BlockFi, the once-major cryptocurrency lending platform, is issuing an emergency appeal to its clients to recover their assets distributed as part of its bankruptcy exit. According to an official company statement, beneficiaries have until May 15 to complete their claim procedures. This critical deadline is approaching quickly, and participation remains surprisingly uneven across regions.
The alarming gaps between American and non-American clients
The figures reveal a major disparity in creditor engagement. To date, 97% of clients based in the United States have already claimed their distributions, while only 43% of clients outside the United States have taken the necessary steps. This significant difference is partly explained by distinct administrative and legal factors.
The distribution process for American clients has been faster and simpler than for non-American clients. The latter had to navigate a more complex legal framework involving American and Bermudian courts. This administrative sluggishness could explain the lower claim rate among international clients.
BlockFi, which filed for bankruptcy in November 2022 following the cascade of failures triggered by the FTX collapse, announced in July 2024 an ambitious plan: to distribute 100% of the dollar value of the claims declared by clients at the time of filing. This promise represents a full repayment rate, a relatively favorable outcome compared to many bankruptcy scenarios in the sector.
Why clients haven’t responded: obstacles to overcome
Several reasons explain the lack of engagement, especially among non-American clients. One of them is that messages sent by the team handling BlockFi’s succession, asking clients to select their preferred payment method, are often mistaken for malicious emails or phishing attempts. In response, BlockFi has collaborated with cybersecurity experts to authenticate its communications and reassure clients about their legitimacy.

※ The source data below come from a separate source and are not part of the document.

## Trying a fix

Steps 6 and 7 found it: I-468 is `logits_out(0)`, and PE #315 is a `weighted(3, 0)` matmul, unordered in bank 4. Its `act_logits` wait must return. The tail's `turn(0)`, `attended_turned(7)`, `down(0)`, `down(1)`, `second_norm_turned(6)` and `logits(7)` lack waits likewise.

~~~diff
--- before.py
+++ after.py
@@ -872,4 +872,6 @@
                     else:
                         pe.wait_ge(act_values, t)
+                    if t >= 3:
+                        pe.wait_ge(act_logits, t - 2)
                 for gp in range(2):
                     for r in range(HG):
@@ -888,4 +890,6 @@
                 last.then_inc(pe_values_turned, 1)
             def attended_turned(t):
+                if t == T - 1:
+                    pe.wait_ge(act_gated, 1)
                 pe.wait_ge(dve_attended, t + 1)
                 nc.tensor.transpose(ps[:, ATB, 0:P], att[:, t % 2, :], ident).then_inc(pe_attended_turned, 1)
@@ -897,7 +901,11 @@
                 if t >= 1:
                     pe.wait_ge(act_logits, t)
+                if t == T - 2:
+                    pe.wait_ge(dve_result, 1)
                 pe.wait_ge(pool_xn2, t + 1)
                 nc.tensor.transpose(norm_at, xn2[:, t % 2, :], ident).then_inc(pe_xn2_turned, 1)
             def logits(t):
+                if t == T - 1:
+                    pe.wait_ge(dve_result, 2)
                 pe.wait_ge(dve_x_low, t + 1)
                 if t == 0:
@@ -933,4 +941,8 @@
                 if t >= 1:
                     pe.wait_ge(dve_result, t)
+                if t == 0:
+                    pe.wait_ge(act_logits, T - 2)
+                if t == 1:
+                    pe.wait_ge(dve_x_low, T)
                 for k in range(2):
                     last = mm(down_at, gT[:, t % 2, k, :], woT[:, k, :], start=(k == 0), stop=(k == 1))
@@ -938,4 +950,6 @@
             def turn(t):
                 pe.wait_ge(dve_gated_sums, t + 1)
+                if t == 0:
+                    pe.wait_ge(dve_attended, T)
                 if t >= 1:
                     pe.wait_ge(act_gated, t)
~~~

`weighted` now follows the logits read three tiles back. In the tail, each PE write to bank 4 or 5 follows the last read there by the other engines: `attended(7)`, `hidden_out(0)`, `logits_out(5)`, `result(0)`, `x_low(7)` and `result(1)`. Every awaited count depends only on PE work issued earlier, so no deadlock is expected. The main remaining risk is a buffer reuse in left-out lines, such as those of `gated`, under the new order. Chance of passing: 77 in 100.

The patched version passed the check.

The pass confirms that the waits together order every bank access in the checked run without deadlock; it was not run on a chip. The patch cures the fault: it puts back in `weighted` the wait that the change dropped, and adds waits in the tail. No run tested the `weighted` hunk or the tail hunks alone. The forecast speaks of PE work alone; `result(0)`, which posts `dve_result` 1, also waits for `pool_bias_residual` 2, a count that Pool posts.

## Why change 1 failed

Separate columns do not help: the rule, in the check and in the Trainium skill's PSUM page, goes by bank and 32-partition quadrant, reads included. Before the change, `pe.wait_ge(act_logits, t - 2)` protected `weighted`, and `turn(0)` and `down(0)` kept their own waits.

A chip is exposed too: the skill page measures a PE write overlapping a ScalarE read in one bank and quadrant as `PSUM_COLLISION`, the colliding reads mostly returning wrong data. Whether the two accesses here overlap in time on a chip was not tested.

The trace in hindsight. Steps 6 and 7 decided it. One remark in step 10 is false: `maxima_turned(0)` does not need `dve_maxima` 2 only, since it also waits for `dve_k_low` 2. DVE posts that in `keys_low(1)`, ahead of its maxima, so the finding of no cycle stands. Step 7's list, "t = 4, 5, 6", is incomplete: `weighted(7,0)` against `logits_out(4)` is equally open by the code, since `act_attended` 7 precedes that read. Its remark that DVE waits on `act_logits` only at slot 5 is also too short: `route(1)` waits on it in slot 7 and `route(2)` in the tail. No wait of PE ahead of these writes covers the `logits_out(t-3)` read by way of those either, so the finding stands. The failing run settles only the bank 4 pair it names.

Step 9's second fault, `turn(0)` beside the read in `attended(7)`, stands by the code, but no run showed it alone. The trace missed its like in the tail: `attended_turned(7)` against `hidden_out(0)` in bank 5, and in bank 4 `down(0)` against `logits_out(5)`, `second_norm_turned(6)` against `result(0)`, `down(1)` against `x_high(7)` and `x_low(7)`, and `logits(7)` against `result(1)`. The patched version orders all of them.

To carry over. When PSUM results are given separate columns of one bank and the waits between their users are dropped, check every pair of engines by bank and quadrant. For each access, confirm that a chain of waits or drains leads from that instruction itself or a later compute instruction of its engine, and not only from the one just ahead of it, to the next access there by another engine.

Another potential obstacle concerns identity verification. Although all American and non-American clients have already completed a KYC (Know Your Customer) check to access BlockFi initially, the platform now requires a new identity validation for some users wishing to receive their distributions. BlockFi states that this verification process, requiring two pieces of identification, takes only ten minutes to complete.

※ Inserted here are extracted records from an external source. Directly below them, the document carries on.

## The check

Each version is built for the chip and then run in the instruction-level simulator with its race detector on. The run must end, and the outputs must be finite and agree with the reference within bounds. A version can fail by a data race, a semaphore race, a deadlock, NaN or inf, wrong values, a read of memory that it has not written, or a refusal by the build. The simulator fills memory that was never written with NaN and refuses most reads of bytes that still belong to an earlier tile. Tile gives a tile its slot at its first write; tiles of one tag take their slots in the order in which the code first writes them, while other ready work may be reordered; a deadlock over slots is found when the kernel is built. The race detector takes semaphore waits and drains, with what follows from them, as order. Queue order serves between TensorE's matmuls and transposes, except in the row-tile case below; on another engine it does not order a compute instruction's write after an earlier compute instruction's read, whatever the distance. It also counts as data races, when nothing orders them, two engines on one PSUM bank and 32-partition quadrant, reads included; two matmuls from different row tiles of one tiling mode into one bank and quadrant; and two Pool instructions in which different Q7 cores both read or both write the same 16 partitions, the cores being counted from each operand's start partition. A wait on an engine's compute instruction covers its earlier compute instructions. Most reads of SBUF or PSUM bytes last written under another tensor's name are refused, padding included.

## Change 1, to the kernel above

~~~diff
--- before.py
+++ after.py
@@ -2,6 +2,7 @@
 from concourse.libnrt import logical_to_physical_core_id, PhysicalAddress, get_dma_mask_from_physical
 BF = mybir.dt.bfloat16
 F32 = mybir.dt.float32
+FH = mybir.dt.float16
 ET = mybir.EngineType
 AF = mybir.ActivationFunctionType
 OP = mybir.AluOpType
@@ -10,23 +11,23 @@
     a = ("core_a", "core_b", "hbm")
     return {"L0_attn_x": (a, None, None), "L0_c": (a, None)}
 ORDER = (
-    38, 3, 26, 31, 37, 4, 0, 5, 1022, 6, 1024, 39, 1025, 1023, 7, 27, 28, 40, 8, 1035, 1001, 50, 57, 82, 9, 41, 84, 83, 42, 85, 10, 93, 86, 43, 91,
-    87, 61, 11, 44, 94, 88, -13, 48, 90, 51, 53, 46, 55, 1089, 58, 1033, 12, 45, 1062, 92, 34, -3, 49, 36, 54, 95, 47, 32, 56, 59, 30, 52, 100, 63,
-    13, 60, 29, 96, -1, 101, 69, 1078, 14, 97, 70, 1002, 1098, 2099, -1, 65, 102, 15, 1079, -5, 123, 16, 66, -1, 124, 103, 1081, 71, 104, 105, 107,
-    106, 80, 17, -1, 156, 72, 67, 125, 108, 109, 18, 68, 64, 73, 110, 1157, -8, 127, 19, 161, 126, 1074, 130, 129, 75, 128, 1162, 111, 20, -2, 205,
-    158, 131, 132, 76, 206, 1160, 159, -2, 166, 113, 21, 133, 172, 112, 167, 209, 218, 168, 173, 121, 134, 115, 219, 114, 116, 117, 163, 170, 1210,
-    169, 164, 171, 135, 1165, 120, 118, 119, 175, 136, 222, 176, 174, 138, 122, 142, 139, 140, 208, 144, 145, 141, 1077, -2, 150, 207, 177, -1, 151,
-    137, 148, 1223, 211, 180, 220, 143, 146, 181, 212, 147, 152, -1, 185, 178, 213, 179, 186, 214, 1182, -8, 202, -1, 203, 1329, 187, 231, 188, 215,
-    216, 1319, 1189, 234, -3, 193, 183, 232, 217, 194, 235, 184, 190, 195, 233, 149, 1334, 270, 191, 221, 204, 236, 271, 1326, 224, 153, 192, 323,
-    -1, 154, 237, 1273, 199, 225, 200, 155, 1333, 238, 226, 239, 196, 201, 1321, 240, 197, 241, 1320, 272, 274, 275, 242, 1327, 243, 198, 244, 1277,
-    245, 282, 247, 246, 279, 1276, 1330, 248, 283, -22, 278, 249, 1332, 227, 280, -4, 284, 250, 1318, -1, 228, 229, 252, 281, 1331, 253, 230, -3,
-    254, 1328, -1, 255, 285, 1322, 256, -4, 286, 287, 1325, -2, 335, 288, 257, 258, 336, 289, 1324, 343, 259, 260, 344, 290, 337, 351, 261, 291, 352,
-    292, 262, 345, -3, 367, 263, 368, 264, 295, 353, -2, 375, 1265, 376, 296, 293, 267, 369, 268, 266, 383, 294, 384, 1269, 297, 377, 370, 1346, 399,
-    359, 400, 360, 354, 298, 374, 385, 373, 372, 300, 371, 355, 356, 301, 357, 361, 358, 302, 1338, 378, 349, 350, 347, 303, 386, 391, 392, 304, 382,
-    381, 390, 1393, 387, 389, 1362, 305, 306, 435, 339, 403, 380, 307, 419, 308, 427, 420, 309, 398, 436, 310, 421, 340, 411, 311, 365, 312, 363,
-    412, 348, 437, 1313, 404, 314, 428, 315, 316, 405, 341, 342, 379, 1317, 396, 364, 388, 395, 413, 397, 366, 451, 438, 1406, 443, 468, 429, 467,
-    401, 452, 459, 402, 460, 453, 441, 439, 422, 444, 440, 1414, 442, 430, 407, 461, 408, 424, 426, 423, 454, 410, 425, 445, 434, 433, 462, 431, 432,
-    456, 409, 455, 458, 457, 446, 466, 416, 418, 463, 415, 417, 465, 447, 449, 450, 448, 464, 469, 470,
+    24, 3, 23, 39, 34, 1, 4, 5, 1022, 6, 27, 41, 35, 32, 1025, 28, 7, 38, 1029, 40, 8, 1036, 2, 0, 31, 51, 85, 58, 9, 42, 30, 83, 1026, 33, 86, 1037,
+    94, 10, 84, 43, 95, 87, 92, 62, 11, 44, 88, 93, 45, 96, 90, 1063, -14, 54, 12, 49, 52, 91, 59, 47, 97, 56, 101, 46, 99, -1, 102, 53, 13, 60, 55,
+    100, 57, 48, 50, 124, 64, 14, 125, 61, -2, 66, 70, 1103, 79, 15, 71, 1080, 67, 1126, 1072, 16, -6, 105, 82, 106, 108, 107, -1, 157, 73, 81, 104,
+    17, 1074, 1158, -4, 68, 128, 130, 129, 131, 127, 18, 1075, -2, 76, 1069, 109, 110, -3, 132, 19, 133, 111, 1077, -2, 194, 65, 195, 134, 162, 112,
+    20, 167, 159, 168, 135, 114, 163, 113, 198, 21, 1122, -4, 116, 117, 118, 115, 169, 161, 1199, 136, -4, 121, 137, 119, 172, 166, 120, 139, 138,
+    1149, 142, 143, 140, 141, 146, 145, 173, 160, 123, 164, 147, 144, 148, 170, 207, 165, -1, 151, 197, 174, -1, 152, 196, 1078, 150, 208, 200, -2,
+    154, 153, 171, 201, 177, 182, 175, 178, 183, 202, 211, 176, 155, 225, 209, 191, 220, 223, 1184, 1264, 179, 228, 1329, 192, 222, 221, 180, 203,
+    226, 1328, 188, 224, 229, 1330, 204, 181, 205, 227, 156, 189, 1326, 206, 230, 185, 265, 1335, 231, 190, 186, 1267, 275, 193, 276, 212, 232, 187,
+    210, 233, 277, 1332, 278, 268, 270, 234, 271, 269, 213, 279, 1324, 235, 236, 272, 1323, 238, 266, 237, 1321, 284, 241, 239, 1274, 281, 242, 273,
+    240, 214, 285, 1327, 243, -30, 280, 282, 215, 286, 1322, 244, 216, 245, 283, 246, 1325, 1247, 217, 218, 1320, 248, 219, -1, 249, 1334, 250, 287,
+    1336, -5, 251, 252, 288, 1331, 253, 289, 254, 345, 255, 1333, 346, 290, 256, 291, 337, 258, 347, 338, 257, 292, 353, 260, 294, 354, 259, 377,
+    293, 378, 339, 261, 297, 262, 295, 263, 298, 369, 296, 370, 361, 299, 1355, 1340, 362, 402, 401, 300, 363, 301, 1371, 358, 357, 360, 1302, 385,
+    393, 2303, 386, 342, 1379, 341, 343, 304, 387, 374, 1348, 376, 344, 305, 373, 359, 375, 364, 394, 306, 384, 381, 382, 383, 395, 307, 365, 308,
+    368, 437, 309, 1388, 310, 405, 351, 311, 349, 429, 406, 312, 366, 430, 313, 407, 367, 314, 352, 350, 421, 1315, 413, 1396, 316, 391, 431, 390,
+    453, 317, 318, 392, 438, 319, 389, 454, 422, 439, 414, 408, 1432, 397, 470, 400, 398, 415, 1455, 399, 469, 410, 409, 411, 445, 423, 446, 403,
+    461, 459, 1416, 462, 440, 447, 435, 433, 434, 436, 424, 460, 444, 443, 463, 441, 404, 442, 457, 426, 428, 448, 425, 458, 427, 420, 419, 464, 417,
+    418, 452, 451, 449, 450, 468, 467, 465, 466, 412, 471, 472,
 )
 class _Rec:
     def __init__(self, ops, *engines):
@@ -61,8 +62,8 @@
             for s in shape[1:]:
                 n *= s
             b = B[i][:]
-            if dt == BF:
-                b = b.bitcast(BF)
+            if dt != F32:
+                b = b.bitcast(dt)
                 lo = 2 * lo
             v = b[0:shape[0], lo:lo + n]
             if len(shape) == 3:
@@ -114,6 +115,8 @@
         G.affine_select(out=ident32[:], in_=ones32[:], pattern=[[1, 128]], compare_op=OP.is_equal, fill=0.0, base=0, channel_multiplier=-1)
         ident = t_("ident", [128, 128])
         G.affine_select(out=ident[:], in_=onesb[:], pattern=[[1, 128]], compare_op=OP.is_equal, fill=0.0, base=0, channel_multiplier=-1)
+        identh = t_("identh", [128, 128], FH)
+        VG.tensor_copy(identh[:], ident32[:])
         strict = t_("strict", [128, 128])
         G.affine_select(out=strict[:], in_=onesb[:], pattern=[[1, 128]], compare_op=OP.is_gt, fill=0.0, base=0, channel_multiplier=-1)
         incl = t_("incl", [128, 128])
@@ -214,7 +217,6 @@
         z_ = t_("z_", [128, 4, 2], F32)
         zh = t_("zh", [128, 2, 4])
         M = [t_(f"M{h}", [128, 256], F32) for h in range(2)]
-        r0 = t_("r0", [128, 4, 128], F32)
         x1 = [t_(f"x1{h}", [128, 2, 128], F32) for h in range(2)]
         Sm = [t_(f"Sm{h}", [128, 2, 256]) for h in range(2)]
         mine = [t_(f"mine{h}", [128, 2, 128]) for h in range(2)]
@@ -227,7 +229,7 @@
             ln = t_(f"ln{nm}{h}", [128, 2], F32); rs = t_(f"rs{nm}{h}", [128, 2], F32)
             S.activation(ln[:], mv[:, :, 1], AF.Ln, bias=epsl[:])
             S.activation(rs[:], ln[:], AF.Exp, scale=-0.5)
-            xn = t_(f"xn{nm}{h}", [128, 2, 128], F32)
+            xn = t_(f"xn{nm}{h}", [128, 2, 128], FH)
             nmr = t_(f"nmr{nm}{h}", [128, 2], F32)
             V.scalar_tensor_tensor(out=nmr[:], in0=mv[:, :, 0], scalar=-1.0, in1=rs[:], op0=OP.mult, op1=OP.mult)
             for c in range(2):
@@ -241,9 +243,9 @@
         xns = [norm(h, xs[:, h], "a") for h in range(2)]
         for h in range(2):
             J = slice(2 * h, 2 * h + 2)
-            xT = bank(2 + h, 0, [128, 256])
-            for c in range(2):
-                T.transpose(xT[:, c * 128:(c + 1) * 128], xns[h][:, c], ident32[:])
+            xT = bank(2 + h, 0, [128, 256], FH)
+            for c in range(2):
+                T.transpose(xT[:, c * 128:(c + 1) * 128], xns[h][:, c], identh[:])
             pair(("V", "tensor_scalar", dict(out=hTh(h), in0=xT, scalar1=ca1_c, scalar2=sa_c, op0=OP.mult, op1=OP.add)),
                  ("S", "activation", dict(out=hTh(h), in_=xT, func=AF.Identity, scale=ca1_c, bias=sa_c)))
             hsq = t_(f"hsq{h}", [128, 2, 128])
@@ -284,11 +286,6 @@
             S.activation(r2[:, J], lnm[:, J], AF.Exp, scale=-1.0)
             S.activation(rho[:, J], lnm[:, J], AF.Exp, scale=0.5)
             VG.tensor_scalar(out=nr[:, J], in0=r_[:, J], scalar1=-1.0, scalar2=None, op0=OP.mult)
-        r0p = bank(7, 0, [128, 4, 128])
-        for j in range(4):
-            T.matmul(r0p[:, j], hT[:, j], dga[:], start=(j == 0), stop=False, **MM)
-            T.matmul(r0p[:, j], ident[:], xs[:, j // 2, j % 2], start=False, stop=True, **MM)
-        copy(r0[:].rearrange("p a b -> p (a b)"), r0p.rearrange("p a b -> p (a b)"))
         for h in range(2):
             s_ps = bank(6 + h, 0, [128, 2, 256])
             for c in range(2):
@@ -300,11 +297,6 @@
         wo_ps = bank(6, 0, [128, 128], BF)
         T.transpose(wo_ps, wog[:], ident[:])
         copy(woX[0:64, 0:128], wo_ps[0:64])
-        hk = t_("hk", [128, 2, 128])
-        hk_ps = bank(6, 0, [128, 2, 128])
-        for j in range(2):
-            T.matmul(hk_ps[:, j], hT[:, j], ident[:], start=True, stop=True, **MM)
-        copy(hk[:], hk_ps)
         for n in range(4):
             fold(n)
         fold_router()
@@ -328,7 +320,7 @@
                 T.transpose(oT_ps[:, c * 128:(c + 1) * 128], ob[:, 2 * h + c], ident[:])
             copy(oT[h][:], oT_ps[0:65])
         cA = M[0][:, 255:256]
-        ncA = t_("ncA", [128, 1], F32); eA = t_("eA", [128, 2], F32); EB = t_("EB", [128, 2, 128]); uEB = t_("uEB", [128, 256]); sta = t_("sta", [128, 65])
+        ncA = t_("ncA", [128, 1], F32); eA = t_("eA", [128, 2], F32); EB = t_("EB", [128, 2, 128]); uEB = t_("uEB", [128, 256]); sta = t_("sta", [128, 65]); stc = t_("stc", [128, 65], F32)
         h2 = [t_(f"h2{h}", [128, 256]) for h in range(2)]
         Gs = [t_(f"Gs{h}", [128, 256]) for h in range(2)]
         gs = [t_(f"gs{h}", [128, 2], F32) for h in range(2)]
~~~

How to claim your BlockFi distribution before the deadline
For clients who have not yet received their payments or completed their identity verification, the process remains simple and quick. After submitting the two required identification documents and completing the KYC verification form, clients simply need to wait. BlockFi guarantees that payments will be processed and issued within forty-five days of approval of the verification file.
Adhering to this procedure before May 15 is essential for anyone wishing to recover their assets. The company strongly emphasizes: “BlockFi is doing everything possible to make final distributions to all its former clients. We strongly encourage all clients who have not yet received their distributions or who have not completed this procedure to do so before the deadline.”
What happens after May 15: legal consequences
Clients who do not claim their distributions before the May 15 deadline will face definitive legal consequences. According to bankruptcy law, unclaimed assets will be redistributed among other unsecured creditors lower in the repayment hierarchy. This cascade means that potential creditors will have increased priority, at the expense of original BlockFi clients who did not act in time.
It is important to note that this redistribution is irreversible. Once the deadline passes, clients will no longer have access to their funds, which will then benefit other parties in the liquidation process. This strict bankruptcy rule underscores the critical importance of meeting the deadline.
The context: how BlockFi got here
The fall of BlockFi is part of a broader story of turbulence in the cryptocurrency industry. The spectacular collapse of FTX in November 2022 triggered a domino effect across the ecosystem. BlockFi, heavily exposed to FTX through financing arrangements, could not survive the subsequent liquidity shocks. The company was forced to file for bankruptcy to protect its creditors and implement an orderly recovery process.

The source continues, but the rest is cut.